LAUSR

Abstract We report new TE-TIMS precise Pb-Pb baddeleyite ages together with consistent paleomagnetic results on two Paleoproterozoic mafic dyke swarms, intruding Archean basement rocks in the northern and southern region of Cuddapah basin, Eastern Dharwar Craton. The distinct E-W to NW-SE striking dykes, which gives a weighted mean age of 2206.8 ± 2.1 Ma, confirms the presence of a radiating mafic dyke swarm with a fanning angle of 50°, convergence towards a focal point in the north-western part of Dharwar Craton. The North-South trending parallel dyke swarm yields an emplacement age of 2252.4 ± 1.2 Ma, making this the second oldest well dated dyke swarm of the Dharwar craton after the ∼2367 Ma event. Paleomagnetic results from the ∼2207 Ma radiating dykes have revealed a stable reverse polarity remanence directions with a mean direction of D = 26°, I = 65° (α95 = 6°) and corresponding paleopole situated at 57°N and 113°E (dp = 8°, dm = 10°). Reliable baddeleyite age determinations at paleomagnetic sampling sites, positive baked contact test and a secular variation correlation test proves that the reporting remanence directions are primary. We have also reviewed the published paleomagnetic results from similar N-S dykes, which are yielding a normal polarity with a paleopole position at 16°S and 299°E (dp = 13°, dm = 15°). We consider this result as a key paleopole for the ∼2252 Ma dyke swarm. We have attempted to reconstruct an updated APWP for Dharwar craton utilizing six well constrained key paleopoles from 2.37 Ga to 1.89 Ga periods. The path suggests that the Dharwar craton has relatively rapid drift rate (28.77 cm/yr) from 46° to 53° paleolatitude along with a clockwise rotation (30°) during the short time span of ∼9 Ma (2216 Ma–2207 Ma), when a magnetic polarity reversal occurred.

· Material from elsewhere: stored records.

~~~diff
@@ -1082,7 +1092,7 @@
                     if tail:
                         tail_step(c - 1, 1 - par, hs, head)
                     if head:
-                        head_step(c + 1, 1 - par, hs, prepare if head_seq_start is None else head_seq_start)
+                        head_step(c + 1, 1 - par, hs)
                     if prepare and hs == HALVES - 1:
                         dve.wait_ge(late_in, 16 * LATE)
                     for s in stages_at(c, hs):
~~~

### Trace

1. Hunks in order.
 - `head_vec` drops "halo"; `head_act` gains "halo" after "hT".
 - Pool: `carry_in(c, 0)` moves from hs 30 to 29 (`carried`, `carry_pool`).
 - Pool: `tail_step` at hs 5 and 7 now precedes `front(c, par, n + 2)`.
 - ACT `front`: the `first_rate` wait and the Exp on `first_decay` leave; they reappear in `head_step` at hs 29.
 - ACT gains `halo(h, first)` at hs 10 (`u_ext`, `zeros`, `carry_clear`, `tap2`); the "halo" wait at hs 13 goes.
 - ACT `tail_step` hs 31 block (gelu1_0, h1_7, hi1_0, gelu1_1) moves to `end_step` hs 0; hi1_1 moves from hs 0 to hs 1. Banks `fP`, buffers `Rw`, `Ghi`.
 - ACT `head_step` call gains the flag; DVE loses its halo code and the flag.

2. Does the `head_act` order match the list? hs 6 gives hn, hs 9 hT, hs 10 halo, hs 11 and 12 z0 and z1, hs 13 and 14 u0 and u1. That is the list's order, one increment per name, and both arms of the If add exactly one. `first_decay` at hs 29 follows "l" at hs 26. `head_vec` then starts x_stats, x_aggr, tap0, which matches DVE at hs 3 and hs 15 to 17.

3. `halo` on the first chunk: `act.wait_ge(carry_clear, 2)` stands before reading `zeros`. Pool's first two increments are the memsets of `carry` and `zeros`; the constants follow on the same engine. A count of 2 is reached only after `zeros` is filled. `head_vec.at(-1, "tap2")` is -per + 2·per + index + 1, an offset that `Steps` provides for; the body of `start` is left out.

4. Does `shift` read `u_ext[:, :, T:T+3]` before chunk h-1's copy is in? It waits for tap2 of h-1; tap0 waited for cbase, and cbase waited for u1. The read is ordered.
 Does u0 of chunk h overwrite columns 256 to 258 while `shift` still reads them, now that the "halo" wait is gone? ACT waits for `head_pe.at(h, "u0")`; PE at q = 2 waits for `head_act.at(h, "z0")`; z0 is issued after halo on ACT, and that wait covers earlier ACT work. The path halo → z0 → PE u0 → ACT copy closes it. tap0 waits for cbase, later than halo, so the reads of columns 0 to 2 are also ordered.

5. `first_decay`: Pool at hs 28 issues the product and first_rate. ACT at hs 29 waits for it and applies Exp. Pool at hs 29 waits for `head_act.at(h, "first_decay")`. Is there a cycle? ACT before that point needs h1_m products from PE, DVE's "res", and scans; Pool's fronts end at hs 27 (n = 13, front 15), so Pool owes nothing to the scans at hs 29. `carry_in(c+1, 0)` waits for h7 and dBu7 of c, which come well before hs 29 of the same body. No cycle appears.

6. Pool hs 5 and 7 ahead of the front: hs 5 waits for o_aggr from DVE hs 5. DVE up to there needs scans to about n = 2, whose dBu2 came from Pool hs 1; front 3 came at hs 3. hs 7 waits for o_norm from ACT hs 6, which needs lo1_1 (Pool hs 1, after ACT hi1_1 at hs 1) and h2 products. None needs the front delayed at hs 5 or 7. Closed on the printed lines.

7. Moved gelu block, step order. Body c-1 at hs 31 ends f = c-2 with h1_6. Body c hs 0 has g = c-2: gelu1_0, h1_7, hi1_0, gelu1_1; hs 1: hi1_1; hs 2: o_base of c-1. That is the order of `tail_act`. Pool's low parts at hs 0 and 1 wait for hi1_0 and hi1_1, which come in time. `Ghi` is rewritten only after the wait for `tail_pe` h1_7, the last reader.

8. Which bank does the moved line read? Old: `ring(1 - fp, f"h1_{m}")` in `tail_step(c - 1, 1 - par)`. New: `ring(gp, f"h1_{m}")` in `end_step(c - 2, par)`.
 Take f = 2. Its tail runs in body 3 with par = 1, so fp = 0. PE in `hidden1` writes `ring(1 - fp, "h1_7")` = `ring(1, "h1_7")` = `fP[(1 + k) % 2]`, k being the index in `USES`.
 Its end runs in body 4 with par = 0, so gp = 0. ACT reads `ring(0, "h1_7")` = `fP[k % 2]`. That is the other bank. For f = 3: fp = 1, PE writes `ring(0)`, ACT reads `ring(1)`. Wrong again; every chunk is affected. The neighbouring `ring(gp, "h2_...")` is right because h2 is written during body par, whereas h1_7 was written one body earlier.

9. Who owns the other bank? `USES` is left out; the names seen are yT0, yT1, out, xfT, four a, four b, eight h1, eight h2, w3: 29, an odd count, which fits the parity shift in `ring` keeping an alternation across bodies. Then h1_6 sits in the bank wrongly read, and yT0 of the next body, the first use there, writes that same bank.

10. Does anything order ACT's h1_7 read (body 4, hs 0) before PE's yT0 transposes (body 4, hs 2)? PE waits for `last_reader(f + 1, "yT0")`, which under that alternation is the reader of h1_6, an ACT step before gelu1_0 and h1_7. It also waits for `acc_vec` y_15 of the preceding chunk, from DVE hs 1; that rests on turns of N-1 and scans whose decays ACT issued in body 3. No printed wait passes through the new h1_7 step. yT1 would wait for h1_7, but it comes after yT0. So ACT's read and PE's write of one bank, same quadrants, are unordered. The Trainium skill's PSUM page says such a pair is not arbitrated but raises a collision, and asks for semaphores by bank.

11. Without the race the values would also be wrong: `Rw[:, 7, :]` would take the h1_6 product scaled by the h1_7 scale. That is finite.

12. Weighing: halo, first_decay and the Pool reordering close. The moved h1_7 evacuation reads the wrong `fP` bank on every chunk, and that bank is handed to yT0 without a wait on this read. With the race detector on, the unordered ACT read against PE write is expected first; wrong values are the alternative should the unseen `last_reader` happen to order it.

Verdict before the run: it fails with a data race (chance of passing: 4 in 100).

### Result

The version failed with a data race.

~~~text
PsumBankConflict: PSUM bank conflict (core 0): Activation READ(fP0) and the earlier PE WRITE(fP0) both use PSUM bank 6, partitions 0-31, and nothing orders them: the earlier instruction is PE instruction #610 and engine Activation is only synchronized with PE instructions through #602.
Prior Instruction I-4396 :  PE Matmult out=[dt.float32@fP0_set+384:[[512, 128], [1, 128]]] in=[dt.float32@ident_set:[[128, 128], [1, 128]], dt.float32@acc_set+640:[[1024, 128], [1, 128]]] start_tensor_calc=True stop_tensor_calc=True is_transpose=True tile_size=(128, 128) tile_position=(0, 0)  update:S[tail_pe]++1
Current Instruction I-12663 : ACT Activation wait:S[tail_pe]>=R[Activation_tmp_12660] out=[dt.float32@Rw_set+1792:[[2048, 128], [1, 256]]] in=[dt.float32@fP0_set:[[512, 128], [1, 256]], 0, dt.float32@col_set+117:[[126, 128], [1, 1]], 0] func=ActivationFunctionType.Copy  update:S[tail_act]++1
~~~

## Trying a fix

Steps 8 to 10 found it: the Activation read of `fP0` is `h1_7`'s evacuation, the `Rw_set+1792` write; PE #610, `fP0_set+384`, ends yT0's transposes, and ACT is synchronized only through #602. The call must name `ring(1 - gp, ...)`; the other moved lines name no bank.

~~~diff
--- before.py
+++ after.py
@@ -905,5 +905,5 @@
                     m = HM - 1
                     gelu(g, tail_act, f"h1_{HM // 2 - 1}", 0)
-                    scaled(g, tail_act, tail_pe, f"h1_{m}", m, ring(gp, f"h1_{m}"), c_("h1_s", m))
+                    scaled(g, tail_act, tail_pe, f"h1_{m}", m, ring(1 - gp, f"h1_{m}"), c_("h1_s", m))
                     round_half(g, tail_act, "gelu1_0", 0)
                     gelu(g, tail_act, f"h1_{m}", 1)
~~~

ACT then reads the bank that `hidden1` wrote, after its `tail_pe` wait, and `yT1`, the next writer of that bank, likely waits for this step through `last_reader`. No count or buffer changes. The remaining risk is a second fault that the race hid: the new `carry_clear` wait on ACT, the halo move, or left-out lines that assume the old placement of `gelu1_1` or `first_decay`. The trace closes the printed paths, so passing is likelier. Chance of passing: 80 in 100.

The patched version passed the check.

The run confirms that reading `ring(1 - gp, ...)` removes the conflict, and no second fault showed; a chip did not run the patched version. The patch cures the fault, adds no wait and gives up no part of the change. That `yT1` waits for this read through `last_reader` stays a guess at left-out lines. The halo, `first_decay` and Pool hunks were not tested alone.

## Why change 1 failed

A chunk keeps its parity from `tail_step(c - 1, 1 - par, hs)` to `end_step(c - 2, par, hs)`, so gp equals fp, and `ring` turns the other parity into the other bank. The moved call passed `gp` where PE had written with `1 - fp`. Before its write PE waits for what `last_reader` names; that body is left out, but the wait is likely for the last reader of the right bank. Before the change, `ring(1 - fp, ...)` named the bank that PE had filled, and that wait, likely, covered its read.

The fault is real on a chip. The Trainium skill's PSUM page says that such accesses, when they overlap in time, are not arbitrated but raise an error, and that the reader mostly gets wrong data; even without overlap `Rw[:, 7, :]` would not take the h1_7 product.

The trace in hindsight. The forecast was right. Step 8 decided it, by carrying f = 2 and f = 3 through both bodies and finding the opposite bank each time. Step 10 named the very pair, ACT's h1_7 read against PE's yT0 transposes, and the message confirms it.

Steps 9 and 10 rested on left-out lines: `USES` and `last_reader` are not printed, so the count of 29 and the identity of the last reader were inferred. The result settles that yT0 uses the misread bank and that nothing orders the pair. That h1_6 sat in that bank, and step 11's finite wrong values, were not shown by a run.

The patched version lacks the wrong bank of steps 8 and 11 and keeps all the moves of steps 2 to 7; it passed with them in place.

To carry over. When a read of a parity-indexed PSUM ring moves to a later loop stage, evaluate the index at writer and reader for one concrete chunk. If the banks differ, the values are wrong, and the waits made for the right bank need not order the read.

However, we speculate that major tectonic activity or plate tectonic processes were responsible for rapid drift of Dharwar craton at that time. The identification of coeval mafic magmatic episodes (∼2.2 Ga) from several other Archean cratons over the globe firmly supports the popular hypothesis of supercraton breakup at ∼2.2 Ga time.